The main problem of putting a wiki under version control is not so much the format as it is how it is edited. Project meta-documentation, that is documentation that applies to multiple repositories, is not expected to be in sync with the code beside it and so on, could conceivably be housed in a separate repository as it is produced very much like code. Simple saving is separated from adding it to the repository, so the later can be done as a complete change with a coherent description. Not quite the case with a wiki. Saving and auto-saving by necessity produce separate changes. They have so be stored by the server one way or another and the usual solution is to just treat each as a separate commit. This would just be an UI issue (albeit one that most wiki’s simply forego dealing with) as long as individual authors would be able to do the equivalent of commits after ordering their thoughts but the kind of collaborative editing that wiki’s are indented for breaks the code versioning model. It can still be kind of sort of treated as code documentation but I would suggest that for the purposes of project documentation it needs to integrate with discussions more than with code and should be reasoned about accordingly. This leads to discussions/tickets/bug reports whatever you see it as, where any similarity to program code simply breaks down.
Regardless what exactly the data is, the distinguishing feature is that it is structured. Past author, time and message, there is some sort of a status, tags, references to commits, other threads, etc. It can be stored as json in a code repository but what’s the point? The fundamental unit is a named field, not a line of text, and the units are organized into self contained posts quite unlike files consisting of interwoven edits. Add issues like spam and the ability to easily purge data from being replicated gets mixed into the pot.
My point is that project metadata should be restricted to centralized portals. I would like to see the ability to clone it, edit it locally, be merged together in a sensible fashion while staying accessible to drive by users who just need to file a bug report on the project website.
I have no idea what exactly that looks like and absolutely no idea what the theoretical underpinnings to achieve smooth distributed functioning would be, much less where that diverges with the commutative patches, just that there is more to be gained from approaching it as a separate problem space than bolting on the user experience of a project management system centralized system. Fossil did the later, and it works well enough for what it is but the ticketing portion of it barely benefits from distribution while suffering from its drawbacks and the wiki portion may as well be dynamically rendered documentation from a repository.
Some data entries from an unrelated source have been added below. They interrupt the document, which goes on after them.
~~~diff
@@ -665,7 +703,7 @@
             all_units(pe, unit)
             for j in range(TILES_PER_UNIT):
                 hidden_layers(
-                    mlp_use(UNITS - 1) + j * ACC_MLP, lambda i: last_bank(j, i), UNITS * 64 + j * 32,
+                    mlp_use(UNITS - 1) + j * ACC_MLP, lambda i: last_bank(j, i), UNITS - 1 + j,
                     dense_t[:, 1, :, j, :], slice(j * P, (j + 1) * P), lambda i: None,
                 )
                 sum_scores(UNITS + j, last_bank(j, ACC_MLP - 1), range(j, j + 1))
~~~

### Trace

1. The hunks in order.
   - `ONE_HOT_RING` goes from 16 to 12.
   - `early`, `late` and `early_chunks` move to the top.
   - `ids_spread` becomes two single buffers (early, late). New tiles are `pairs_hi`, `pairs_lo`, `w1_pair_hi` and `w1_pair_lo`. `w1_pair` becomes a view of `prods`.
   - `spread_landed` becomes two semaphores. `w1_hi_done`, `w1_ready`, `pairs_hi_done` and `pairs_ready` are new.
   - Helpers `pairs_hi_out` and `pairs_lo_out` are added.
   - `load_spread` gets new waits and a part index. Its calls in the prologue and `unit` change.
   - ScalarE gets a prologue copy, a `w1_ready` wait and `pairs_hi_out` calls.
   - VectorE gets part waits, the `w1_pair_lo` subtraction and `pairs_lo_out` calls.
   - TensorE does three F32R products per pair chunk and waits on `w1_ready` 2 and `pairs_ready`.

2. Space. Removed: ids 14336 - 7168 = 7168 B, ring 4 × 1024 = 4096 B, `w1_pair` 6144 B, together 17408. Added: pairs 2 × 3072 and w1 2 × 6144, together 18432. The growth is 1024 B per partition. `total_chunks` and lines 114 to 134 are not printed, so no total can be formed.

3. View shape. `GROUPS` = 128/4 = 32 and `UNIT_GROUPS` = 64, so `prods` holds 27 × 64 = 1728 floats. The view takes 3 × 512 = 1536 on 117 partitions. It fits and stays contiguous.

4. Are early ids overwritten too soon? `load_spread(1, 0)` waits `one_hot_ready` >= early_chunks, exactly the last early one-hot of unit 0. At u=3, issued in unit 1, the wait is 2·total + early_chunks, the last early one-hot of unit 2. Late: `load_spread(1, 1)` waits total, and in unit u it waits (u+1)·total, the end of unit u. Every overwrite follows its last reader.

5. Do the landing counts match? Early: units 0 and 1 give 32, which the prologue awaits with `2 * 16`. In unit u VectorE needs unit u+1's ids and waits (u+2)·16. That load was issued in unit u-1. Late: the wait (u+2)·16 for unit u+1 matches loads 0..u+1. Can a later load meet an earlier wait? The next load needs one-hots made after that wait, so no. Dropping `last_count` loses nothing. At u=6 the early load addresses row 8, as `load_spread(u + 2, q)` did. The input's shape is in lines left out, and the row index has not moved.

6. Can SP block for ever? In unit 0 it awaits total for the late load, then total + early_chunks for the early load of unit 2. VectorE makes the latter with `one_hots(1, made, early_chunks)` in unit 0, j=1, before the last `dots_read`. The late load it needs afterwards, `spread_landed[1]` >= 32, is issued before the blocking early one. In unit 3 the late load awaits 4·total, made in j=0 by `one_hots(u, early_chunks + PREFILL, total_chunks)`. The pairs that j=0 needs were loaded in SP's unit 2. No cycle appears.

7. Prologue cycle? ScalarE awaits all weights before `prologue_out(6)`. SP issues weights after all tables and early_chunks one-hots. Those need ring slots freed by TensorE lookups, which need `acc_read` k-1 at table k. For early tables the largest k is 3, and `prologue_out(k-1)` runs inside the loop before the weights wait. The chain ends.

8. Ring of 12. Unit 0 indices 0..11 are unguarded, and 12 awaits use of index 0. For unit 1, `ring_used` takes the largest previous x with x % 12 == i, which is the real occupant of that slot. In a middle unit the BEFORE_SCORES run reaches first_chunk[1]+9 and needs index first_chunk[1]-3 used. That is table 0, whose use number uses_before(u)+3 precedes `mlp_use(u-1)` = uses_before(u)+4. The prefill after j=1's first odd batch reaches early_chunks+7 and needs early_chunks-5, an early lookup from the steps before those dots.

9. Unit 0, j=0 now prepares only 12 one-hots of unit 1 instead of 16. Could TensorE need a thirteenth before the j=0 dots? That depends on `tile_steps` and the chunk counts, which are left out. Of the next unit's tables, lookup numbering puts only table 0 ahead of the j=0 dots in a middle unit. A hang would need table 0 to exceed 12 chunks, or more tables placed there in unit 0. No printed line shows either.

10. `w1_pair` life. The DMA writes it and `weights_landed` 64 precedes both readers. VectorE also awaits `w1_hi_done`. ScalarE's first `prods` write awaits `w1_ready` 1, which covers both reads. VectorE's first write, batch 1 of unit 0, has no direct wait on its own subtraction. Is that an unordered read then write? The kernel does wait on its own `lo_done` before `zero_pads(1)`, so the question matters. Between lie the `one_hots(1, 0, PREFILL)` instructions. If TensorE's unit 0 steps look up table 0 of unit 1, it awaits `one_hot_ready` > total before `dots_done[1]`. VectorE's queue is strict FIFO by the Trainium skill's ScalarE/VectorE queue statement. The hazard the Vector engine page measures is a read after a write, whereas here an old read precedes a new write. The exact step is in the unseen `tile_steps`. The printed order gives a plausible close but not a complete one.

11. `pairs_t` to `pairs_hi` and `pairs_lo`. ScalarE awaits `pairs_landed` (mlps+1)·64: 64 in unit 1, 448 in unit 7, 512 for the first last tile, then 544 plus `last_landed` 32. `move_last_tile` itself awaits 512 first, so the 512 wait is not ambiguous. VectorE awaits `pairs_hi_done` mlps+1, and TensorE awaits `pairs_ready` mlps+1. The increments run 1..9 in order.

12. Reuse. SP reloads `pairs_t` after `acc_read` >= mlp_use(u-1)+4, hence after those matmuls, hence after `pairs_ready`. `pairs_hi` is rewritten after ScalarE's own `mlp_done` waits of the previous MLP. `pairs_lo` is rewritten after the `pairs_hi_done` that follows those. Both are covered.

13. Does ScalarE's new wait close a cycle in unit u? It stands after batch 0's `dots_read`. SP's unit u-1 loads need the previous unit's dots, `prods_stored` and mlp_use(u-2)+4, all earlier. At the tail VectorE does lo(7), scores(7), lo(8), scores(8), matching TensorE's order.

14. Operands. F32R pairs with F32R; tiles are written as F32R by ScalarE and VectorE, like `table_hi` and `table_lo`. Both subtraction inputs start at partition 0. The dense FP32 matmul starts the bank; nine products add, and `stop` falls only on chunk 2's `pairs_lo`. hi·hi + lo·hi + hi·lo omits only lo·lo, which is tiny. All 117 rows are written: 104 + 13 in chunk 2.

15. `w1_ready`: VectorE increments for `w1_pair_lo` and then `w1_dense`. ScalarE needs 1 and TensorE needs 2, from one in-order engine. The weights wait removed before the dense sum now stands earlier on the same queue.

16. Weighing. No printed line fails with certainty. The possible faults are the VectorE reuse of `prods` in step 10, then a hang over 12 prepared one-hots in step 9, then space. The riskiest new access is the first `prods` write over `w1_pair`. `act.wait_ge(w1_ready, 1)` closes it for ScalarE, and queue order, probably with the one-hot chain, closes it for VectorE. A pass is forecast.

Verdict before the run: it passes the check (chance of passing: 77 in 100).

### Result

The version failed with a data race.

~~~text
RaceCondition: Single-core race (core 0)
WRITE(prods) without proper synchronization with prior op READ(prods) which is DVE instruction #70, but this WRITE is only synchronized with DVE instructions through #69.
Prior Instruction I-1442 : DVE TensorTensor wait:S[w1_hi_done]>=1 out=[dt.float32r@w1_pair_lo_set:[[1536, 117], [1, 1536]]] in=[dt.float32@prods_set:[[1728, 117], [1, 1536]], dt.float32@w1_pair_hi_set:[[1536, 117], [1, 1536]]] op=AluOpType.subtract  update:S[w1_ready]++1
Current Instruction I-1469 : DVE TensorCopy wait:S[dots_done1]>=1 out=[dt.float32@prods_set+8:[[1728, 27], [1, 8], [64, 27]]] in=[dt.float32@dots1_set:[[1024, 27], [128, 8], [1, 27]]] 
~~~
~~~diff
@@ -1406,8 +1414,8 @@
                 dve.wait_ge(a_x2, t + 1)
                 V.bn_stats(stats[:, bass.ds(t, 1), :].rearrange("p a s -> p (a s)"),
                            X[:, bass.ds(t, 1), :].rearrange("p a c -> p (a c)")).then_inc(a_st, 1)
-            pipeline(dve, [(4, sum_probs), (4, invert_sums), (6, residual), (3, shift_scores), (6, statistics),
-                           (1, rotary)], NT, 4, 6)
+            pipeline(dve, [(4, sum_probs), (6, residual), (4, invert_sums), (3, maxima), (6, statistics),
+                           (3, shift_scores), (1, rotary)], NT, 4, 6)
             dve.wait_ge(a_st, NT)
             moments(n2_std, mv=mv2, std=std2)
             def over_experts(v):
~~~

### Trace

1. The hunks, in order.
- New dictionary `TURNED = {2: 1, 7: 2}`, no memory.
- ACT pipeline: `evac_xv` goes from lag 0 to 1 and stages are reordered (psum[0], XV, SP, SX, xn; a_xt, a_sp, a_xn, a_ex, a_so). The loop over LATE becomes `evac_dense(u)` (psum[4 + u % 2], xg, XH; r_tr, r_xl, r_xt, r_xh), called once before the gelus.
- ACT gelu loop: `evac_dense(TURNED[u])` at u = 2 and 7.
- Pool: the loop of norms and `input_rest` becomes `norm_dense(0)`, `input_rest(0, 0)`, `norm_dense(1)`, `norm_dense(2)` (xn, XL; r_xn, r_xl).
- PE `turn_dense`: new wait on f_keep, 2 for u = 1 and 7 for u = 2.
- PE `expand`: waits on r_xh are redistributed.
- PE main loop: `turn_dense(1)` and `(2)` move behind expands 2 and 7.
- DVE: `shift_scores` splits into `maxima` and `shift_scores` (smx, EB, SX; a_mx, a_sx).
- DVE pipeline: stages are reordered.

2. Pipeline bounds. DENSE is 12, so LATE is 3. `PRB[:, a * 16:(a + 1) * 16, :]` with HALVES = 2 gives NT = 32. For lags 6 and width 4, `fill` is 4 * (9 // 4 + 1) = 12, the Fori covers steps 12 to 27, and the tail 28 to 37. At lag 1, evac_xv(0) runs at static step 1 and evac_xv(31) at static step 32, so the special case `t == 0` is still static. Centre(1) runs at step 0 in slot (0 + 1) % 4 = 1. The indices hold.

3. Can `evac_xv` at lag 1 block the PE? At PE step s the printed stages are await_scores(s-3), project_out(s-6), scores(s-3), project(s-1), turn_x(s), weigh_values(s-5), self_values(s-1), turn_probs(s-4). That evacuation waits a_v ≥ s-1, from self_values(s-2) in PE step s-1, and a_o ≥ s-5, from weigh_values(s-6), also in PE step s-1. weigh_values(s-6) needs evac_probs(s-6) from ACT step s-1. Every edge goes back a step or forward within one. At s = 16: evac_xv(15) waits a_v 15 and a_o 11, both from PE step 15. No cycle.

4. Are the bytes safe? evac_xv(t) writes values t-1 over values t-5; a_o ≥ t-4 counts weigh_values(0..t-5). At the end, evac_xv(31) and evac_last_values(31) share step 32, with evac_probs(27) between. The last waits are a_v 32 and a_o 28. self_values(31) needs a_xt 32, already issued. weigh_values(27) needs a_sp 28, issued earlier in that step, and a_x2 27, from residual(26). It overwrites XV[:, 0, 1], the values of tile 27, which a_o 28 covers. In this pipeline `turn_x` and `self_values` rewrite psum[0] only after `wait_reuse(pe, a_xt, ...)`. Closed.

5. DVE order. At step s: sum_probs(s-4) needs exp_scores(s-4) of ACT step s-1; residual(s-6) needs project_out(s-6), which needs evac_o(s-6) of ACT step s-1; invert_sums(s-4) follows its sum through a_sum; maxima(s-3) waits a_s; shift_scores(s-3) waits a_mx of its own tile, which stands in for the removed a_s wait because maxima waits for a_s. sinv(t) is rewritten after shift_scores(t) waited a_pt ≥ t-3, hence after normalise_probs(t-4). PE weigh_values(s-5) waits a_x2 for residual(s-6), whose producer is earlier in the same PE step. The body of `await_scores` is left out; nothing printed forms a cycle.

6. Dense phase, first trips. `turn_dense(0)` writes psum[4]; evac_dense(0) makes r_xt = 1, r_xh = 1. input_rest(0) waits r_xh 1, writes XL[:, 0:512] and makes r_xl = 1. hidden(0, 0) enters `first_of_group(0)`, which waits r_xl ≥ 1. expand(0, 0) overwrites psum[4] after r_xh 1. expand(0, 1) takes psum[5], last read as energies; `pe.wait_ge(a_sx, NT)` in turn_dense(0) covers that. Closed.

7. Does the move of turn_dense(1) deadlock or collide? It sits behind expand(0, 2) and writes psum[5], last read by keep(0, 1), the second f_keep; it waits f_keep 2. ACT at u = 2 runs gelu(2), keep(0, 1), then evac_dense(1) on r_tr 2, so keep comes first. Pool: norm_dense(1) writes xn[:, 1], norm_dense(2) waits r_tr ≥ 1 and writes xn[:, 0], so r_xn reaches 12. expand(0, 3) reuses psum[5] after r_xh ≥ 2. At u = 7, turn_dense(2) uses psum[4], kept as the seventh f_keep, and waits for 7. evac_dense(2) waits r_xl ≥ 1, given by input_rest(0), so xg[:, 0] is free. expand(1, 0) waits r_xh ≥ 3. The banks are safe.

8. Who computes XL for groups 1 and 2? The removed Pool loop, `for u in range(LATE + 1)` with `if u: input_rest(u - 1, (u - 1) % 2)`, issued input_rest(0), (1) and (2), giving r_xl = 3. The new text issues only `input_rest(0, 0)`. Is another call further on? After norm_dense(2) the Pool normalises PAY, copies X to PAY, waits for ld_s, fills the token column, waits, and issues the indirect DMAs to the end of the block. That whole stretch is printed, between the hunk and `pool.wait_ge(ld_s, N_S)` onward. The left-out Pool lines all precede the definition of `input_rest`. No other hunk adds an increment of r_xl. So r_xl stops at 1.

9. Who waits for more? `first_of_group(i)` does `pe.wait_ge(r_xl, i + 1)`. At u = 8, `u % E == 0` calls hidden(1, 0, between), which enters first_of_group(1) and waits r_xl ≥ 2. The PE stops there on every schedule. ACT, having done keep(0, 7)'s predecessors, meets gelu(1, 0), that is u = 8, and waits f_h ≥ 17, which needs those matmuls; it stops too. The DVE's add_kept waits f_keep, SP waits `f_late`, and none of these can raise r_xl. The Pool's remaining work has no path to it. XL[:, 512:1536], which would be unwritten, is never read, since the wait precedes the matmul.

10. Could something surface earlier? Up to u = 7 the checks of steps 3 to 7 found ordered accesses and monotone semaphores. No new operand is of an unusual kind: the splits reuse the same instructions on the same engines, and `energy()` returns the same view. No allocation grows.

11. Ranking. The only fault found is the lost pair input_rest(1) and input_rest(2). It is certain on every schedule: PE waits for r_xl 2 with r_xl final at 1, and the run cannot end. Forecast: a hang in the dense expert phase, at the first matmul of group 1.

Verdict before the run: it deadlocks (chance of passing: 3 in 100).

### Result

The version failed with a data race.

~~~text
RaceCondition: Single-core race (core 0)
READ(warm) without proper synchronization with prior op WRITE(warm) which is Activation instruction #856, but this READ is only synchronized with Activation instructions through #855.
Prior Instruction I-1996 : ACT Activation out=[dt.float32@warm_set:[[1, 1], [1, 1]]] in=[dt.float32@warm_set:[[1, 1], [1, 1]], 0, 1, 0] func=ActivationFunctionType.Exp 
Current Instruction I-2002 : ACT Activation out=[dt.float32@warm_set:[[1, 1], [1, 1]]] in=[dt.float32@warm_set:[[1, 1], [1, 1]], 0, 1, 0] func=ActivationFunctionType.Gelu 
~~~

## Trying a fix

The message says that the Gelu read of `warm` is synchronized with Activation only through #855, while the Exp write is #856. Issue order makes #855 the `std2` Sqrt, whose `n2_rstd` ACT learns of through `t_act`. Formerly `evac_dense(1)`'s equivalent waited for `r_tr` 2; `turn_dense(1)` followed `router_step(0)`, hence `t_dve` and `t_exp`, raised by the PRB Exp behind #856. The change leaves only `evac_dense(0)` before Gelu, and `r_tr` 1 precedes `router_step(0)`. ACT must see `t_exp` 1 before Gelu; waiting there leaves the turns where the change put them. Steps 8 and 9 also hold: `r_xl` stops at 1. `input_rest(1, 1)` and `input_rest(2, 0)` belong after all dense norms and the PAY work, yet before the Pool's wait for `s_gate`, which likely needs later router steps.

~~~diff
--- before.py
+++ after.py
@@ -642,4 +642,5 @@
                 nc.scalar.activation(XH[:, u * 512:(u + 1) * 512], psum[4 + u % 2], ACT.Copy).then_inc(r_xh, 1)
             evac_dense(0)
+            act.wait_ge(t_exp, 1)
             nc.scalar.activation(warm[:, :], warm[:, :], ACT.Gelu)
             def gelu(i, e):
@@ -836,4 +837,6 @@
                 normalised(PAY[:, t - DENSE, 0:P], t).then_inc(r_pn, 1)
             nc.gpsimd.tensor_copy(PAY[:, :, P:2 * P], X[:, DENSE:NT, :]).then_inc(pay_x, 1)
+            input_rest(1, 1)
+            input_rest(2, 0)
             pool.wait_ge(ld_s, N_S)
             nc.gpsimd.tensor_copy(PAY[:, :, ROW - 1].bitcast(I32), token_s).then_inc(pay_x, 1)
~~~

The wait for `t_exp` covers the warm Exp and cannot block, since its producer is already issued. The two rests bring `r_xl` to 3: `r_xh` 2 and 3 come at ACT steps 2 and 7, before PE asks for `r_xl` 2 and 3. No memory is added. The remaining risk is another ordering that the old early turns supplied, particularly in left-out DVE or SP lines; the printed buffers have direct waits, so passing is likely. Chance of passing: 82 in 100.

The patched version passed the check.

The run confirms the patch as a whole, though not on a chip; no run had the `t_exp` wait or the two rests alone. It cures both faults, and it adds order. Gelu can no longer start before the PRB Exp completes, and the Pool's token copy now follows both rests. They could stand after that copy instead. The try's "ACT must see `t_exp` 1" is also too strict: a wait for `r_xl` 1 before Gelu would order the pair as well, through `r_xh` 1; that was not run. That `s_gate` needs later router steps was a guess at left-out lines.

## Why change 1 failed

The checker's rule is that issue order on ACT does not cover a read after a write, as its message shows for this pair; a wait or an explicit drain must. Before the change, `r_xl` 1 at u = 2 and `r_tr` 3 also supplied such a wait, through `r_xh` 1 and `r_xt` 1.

What I envision is something along the lines of Foswiki in the ability to intermingle structured data and free form wiki text, with posts that can be freely attached to any and all relevant topics, duplicate tickets that can be merged rather than simply marked as duplicate, feature requests can be directly incorporated into the wiki pages discussing the design to implement said features, arbitrary repositories can be referenced seamlessly without having to point at centralized servers they can be fetched from, etc. Maybe that’s what is being discussed here and I’m just not reading it right but to me it seems like the conversation is inadvertently retracing the missteps I see in Fossil.